The electoral commission announced on Wednesday that the judges had ruled that around 500 candidates barred from Iraq's March 7 general election could stand after all.
Government spokesman Ali al-Dabbagh in a statement Thursday labelled the ruling "illegal" and "unconstitutional."
The blacklist sparked tensions between the country's Shiite majority and its Sunni Arab former elite, alarming the White House and the United Nations which both expressed concerns about the election's credibility in recent weeks.
It was compiled last month by an integrity and accountability committee responsible for ensuring that individuals from the former regime do not take part.
A senior election official told AFP on Wednesday that the barred candidates, who include people accused of membership of Saddam's outlawed Baath party, can take part in the vote, subject to a post-ballot appeals procedure.
"They have the right to run in the election," said Hamdiyah al-Husseini from the war-torn country's Independent High Electoral Commission (IHEC).
"The appeal court will look at their file after the election," and if they find them to have links to Saddam's outlawed Baath party, "they will be eliminated," she said.

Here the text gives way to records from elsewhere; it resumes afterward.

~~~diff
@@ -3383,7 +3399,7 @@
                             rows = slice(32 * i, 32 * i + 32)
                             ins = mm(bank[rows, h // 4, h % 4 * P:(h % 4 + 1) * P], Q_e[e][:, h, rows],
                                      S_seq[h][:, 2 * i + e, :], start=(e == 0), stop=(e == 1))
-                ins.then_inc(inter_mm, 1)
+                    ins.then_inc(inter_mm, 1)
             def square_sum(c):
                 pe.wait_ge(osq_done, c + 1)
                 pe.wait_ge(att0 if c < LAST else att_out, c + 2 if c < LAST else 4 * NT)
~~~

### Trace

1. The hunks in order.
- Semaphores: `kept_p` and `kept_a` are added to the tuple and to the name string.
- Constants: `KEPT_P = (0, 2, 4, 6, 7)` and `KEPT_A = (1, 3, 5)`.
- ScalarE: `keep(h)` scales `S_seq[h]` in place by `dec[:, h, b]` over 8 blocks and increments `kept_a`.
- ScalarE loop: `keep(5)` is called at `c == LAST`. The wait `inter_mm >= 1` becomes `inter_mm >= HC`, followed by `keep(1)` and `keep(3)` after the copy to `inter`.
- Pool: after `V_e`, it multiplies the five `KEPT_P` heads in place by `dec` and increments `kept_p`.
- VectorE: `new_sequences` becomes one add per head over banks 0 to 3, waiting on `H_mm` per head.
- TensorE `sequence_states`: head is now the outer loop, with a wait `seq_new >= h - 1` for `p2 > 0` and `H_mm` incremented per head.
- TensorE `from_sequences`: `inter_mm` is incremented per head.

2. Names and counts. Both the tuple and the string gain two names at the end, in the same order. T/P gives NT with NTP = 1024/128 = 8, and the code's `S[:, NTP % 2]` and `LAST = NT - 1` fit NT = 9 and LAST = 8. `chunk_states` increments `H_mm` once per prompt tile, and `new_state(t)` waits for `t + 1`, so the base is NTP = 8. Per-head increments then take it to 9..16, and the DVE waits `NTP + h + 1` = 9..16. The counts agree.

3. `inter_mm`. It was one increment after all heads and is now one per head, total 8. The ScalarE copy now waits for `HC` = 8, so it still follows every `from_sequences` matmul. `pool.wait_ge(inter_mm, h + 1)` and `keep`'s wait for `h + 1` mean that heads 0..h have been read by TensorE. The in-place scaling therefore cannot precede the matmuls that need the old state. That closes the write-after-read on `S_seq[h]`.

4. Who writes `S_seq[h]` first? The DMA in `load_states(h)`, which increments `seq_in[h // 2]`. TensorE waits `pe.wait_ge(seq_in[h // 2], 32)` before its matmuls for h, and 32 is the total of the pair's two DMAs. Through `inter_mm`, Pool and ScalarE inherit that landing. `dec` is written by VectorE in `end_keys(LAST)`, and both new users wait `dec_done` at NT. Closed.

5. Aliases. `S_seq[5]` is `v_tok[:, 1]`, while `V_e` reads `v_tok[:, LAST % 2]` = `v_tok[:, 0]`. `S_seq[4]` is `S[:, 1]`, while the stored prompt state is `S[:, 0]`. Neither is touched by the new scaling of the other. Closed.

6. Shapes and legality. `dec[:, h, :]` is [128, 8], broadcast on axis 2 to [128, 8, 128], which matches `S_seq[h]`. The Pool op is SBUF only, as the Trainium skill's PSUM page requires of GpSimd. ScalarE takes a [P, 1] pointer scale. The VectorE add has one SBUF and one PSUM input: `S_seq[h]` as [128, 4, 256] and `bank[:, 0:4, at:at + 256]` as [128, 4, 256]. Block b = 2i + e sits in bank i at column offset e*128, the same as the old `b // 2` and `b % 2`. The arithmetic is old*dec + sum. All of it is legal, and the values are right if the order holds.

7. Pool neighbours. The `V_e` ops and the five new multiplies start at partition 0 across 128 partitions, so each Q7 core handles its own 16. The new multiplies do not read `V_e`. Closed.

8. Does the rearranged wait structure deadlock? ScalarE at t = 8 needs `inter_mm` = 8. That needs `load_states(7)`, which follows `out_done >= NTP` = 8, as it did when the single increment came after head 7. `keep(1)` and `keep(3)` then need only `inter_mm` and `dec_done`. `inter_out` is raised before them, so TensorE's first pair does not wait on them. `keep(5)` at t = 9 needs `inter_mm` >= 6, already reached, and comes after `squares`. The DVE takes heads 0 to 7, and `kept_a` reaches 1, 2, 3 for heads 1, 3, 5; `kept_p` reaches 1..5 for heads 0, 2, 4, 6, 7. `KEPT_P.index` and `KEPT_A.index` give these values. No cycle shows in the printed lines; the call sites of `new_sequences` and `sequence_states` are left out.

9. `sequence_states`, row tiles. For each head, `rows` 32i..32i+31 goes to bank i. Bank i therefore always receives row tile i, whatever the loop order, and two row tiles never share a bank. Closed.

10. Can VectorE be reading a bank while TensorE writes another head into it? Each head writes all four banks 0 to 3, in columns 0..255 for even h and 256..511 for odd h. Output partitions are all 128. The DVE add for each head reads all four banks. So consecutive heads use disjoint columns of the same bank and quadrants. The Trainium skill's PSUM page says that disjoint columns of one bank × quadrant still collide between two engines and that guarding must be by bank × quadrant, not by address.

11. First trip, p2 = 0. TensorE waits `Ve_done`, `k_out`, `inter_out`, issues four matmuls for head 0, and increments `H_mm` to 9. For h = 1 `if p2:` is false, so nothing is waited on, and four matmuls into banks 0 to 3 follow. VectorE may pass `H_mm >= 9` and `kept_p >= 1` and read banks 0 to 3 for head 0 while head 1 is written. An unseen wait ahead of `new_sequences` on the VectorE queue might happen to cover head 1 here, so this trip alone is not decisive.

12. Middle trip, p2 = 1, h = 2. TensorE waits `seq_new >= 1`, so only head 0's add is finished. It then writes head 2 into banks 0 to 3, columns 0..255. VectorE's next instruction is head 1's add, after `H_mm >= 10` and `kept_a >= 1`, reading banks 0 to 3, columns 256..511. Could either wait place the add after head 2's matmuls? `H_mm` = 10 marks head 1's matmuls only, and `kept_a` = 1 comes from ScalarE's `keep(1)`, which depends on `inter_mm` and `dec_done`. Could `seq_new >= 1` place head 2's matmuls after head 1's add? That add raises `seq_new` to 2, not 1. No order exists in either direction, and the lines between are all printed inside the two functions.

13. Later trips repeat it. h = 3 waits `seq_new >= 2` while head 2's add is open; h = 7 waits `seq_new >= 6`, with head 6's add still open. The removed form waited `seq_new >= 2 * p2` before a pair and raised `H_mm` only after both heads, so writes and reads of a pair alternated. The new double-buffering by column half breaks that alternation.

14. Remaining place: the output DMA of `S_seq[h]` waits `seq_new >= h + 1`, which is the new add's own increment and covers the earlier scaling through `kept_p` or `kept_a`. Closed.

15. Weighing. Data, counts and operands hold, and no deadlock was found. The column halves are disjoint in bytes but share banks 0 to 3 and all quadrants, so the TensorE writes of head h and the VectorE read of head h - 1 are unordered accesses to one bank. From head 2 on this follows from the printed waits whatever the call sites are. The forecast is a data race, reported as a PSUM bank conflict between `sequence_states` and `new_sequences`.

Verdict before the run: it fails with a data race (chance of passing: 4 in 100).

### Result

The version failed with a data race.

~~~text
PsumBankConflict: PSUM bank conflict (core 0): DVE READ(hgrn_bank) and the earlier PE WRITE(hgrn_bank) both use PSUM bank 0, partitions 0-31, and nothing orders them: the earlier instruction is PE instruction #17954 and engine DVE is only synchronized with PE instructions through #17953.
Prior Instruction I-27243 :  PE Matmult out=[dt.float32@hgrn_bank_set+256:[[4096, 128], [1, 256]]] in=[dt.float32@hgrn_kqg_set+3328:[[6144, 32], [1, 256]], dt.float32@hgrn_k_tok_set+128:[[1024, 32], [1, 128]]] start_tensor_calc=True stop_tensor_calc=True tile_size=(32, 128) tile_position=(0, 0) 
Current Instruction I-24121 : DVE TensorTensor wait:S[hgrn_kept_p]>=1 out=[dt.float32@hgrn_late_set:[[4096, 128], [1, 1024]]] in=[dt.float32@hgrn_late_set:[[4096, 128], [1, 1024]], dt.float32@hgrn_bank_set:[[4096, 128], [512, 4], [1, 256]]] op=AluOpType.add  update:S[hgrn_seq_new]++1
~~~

Dabbagh, however, said the government vehemently opposed the decision.
"The government underlines the importance of respecting Iraq's judicial and constitutional mechanisms to ensure that the rule of law applies to all," he said in the statement.
"Delaying the application of the (electoral) law on integrity and justice until after the elections is illegal and unconstitutional.
"The appeal decision goes beyond its powers because it is a duty to enforce the law on integrity and justice," Dabbagh added.
The law on integrity and justice was adopted January 14, 2008 to replace the de-Baathification Committee, established by the Americans immediately after the US-led invasion in 2003.
It excluded thousands of Saddam-era employees lose their jobs, before many of them joined the insurgency that followed the invasion.
As well as Baathists, the blacklist, which includes both Shiites and Sunnis, covered alleged members of Saddam's once deadly Fedayeen (Men of Sacrifice) militia and Mukhabarat intelligence division.
Baath party membership was essential for obtaining promotion in Iraq's omnipotent public sector during the dictator's rule.
A process of de-Baathification was adopted by Washington diplomat Paul Bremer, head of the Coalition Provisional Authority (CPA), following the invasion.
US Vice President Joe Biden proposed the disqualifications be deferred until after the election during a visit to Baghdad in January at the height of the crisis over the blacklist, according to President Jalal Talabani's office.